Tawassul bisa dilakukan dengan berbagai wasilah, seperti :  
• Amal baik
• Orang sholeh
• Asma Allah SWT
• Rasulullah SAW dan keluarganya
• Para wali-Nya
• Kaum muslimin 

Beberapa macam tawassul, di antaranya :  
• Tawasul bi asmaillah, yaitu tawassul dengan nama Allah
• Tawasul bi a'mal shalihat, yaitu tawassul dengan amal yang baik
• Tawasul bis shalihin, yaitu tawassul dengan orang-orang saleh
• Tawasul bi dzat, yaitu tawassul dengan dzat, seperti bi jahi (dengan kedudukan), bi hurmati (dengan kemuliaan), bi karamati (dengan kemurahan) 
Tawassul bisa menjadi sarana untuk menciptakan teladan dari figur tokoh agama agar menjadi inspirasi untuk mengikuti jejak ulama dalam beribadah dan berakhlak.  
Sebagian besar dari kita pasti sudah mengenal (bahkan sering mengamalkan) tawassul/wasilah. 
Yang masyhur dilakukan yakni seperti membaca shalawat (shalawatan) dan ziarah ke makam para wali, guru, atau orang-orang shaleh lainnya. Berikut ini penjelasan Prof. Dr. M. Quraish Shihab dalam Tafsir Al-Mishbah surah Al-Maidah ayat 35. 
Kata (وسيلة) wasilah bermakna sesuatu yang menyambung sesuatu dengan yang lain. Wasilah adalah sesuatu yang menyambung dan mendekatkan sesuatu dengan yang lain, atas dasar keinginan yang kuat untuk mendekat. 
Tentu saja banyak cara yang dapat digunakan untuk mendekatkan diri kepada ridha Allah, namun kesemuanya haruslah yang dibenarkan oleh-Nya.
Ini bermula dari rasa kebutuhan kepada-Nya. Demikian Ibnu Abbas menafsirkan. 
Memang, jika seseorang merasakan kebutuhan kepada sesuatu, dia akan menempuh segala cara untuk meraih ridhanya serta menyenangkannya. Demikian juga dengan Allah swt. 

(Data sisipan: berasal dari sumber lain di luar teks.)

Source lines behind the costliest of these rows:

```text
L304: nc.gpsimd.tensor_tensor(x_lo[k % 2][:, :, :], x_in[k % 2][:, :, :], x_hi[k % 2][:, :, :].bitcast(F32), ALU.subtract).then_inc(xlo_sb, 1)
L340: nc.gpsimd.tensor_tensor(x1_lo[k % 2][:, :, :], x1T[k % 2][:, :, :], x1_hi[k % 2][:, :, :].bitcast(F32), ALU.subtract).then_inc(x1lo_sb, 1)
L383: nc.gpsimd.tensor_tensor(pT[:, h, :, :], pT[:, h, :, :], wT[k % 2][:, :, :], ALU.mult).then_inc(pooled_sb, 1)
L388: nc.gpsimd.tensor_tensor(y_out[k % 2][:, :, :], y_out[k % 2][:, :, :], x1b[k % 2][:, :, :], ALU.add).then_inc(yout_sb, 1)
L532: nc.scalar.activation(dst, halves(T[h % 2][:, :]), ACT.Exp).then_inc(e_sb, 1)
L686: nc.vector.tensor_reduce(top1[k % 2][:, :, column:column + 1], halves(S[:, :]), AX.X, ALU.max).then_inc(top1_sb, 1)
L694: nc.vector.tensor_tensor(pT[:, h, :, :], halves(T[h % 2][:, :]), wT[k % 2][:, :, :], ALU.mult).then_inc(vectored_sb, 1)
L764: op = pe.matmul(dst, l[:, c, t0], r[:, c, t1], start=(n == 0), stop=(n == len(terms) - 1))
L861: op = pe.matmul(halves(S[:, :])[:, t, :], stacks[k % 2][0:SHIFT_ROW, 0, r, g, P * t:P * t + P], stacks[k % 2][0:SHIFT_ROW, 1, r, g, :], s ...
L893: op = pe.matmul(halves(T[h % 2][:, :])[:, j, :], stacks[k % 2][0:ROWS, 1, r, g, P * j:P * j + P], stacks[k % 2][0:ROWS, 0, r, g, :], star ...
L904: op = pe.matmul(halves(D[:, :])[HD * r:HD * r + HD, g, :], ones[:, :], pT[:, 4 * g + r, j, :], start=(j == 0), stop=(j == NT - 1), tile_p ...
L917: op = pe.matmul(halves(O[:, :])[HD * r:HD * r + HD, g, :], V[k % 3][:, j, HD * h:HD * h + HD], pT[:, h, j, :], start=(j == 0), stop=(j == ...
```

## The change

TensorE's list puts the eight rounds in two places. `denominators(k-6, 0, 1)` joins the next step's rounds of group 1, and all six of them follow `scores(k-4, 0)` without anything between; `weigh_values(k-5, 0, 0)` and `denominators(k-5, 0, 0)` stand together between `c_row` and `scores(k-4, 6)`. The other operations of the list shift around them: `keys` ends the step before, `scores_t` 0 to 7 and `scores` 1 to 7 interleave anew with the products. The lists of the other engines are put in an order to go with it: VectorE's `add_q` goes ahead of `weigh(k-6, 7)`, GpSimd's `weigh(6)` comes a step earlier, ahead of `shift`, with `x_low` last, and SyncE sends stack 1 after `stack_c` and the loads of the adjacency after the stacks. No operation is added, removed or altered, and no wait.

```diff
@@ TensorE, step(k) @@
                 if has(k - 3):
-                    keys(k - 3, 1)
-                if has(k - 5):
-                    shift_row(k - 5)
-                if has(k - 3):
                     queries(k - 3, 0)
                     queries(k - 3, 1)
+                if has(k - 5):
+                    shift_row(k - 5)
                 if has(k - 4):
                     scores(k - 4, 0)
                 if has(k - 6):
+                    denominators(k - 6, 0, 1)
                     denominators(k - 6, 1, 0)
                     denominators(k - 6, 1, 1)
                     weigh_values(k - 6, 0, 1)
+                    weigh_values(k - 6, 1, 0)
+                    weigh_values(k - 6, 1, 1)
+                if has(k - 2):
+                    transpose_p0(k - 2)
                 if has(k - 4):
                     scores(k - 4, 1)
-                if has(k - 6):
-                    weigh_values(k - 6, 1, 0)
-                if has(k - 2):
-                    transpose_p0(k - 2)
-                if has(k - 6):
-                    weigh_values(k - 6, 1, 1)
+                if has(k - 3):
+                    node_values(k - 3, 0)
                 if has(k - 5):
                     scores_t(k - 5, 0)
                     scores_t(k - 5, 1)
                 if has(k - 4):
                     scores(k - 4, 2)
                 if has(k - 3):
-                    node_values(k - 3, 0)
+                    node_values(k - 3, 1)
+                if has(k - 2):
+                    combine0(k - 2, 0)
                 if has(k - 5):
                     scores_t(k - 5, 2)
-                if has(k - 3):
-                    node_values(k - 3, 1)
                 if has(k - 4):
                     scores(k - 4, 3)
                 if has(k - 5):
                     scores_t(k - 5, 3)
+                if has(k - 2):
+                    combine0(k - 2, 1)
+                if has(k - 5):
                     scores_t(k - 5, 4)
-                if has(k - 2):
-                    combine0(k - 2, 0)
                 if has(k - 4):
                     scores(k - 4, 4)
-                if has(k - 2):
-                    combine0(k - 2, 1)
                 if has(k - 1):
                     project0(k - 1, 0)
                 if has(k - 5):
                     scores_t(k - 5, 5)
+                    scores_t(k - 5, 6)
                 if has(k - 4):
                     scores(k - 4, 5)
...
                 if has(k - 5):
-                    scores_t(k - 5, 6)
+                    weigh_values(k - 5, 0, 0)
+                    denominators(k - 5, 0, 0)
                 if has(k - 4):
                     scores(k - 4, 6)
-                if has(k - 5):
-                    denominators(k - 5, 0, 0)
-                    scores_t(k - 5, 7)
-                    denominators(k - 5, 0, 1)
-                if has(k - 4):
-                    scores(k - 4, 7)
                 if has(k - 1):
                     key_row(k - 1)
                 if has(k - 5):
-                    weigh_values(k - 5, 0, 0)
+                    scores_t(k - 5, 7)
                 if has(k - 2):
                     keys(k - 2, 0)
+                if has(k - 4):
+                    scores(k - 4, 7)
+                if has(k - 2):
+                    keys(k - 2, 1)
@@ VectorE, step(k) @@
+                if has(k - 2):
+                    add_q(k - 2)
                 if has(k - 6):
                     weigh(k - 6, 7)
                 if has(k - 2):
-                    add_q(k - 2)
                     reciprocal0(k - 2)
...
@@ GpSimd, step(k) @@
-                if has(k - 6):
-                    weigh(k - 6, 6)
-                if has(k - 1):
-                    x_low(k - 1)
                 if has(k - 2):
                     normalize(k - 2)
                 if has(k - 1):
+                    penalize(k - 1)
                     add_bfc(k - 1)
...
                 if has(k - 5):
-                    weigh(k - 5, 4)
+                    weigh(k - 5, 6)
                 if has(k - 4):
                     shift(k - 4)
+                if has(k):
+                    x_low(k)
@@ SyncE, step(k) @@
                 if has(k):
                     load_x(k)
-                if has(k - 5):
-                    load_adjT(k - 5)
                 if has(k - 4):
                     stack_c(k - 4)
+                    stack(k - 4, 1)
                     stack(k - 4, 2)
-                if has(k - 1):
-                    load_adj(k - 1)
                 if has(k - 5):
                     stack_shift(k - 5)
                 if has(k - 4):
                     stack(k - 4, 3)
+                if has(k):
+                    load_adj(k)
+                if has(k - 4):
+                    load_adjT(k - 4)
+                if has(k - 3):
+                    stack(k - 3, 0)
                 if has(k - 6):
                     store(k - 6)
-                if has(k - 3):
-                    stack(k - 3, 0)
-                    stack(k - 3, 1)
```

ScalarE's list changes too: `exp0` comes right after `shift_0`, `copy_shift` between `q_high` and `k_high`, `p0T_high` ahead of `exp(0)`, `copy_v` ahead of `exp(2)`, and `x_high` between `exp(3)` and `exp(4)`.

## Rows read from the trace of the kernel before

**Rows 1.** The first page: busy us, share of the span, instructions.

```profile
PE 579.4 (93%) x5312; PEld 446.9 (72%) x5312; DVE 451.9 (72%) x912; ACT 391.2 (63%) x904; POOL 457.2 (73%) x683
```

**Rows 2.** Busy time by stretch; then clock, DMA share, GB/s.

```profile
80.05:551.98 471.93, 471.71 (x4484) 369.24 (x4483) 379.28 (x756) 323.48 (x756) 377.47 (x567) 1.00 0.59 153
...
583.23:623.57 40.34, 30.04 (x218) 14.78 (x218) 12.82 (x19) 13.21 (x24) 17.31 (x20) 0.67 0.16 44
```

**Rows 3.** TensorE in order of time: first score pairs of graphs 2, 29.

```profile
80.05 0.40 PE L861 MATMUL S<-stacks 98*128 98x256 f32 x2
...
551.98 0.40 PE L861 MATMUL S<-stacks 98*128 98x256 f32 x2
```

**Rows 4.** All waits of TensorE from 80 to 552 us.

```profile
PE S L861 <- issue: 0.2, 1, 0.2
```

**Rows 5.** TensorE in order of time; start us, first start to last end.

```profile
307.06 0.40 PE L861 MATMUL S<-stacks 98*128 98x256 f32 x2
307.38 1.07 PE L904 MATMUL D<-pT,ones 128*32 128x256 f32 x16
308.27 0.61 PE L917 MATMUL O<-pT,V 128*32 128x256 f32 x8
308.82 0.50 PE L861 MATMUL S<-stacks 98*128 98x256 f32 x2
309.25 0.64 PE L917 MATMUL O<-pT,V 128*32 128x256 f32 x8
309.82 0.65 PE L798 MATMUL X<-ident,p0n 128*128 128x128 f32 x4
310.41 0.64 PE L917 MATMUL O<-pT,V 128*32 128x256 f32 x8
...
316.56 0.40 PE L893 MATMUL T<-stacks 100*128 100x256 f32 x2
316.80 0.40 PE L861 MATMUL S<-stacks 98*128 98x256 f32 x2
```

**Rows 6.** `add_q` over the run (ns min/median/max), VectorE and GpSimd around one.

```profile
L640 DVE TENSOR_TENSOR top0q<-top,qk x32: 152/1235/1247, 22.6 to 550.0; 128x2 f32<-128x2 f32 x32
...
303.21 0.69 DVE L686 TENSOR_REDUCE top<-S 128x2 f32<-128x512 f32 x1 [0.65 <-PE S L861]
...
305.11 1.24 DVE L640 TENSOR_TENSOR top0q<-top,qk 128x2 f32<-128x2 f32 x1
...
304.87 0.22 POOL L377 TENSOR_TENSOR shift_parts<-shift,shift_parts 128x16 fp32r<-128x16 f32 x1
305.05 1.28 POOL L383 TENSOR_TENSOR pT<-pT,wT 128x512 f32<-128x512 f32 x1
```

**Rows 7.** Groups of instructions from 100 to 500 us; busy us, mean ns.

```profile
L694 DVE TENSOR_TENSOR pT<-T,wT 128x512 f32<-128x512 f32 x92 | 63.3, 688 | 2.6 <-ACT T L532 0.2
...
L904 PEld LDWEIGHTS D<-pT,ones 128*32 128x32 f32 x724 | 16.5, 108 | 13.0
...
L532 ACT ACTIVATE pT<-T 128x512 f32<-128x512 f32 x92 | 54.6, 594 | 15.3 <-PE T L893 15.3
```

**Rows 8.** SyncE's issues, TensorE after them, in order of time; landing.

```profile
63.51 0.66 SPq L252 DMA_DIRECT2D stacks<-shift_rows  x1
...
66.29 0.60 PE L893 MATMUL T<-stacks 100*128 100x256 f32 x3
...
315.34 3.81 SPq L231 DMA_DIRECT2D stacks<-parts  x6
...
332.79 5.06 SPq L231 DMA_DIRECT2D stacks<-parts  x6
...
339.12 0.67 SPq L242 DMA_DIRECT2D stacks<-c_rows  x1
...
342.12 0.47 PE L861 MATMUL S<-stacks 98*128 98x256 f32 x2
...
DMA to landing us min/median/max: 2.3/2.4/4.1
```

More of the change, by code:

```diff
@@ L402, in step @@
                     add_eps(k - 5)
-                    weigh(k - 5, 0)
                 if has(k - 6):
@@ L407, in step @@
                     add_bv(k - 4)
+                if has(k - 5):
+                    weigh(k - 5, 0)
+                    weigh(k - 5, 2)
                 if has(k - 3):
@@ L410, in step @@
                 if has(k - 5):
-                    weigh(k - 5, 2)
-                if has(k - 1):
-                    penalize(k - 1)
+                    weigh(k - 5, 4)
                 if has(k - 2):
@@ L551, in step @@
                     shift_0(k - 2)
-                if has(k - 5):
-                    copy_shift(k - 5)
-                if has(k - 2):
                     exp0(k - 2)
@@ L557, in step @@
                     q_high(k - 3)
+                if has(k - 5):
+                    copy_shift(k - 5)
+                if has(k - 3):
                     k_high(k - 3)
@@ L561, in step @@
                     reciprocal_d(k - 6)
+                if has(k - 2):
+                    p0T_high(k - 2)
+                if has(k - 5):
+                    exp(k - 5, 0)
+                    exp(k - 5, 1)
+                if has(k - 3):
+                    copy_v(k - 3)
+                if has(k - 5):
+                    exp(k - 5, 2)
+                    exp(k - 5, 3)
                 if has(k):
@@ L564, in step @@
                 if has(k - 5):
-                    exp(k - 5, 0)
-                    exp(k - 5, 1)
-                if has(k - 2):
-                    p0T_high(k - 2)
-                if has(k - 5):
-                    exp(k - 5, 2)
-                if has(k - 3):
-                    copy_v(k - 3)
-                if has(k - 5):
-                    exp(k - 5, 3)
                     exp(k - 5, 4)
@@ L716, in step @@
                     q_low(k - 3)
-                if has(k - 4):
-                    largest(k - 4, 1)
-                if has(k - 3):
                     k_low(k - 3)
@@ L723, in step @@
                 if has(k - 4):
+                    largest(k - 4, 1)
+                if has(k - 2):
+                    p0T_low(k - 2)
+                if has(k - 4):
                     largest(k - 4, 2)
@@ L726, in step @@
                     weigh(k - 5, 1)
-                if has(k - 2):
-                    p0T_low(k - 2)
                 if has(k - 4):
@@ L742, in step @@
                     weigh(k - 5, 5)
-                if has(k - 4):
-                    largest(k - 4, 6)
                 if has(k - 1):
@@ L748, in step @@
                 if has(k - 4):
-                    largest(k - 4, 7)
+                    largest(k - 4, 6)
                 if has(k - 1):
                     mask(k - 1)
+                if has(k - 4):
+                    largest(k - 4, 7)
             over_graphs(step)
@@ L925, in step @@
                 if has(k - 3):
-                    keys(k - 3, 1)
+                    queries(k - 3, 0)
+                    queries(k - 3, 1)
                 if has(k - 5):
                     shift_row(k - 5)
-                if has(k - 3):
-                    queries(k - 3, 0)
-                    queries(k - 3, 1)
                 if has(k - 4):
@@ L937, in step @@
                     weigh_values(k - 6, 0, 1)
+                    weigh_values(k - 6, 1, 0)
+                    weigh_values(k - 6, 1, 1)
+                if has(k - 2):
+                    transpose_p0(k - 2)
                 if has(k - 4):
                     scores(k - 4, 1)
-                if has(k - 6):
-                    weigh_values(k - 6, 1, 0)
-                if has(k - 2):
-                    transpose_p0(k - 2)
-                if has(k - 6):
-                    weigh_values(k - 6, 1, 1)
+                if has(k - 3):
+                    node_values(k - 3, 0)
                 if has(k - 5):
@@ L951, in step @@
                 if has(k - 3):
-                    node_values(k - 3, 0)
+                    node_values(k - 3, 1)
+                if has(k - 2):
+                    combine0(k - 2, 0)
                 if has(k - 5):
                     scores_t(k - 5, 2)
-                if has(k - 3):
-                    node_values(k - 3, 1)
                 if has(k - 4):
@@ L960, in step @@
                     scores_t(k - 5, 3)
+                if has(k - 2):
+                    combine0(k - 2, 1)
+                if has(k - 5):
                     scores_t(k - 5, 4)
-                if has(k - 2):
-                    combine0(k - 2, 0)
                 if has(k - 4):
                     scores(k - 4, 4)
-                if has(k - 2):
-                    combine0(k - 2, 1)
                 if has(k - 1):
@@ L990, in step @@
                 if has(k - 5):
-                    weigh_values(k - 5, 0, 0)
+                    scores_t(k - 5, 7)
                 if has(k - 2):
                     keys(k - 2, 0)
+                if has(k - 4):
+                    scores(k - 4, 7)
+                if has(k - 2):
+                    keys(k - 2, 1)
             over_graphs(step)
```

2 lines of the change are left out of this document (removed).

Dalam satu hadits Qudsi yang diriwayatkan oleh Imam Bukhari, Nabi saw bersabda, “Sesungguhnya Allah Yang Maha Mulia lagi Maha Agung berfirman: ‘Barang siapa yang memusuhi wali-Ku (orang yang dekat kepada-Ku) maka sesungguhnya Aku telah nyatakan perang baginya. Tidaklah seorang hamba-Ku mendekatkan diri kepada-Ku, dengan sesuatu yang lebih Aku senangi dari pada melaksanakan apa yang Aku fardhukan atasnya. Dan tidak pula hamba-Ku senantiasa mendekatkan diri dengan melakukan amalan-amalan sunnah, sehingga Aku mencintainya. Bila Aku mencintainya, menjadilah Aku telinganya yang ia gunakan untuk mendengar, matanya yang ia gunakan untuk melihat, tangannya yang dengannya ia menghajar, dan kakiknya yang dengannya ia berjalan. Apabila ia bermohon kepada-Ku maka pasti Ku-kabulkan permohonannya, apabila ia meminta perlindungan-Ku maka pasti ia Ku-lindungi’.” 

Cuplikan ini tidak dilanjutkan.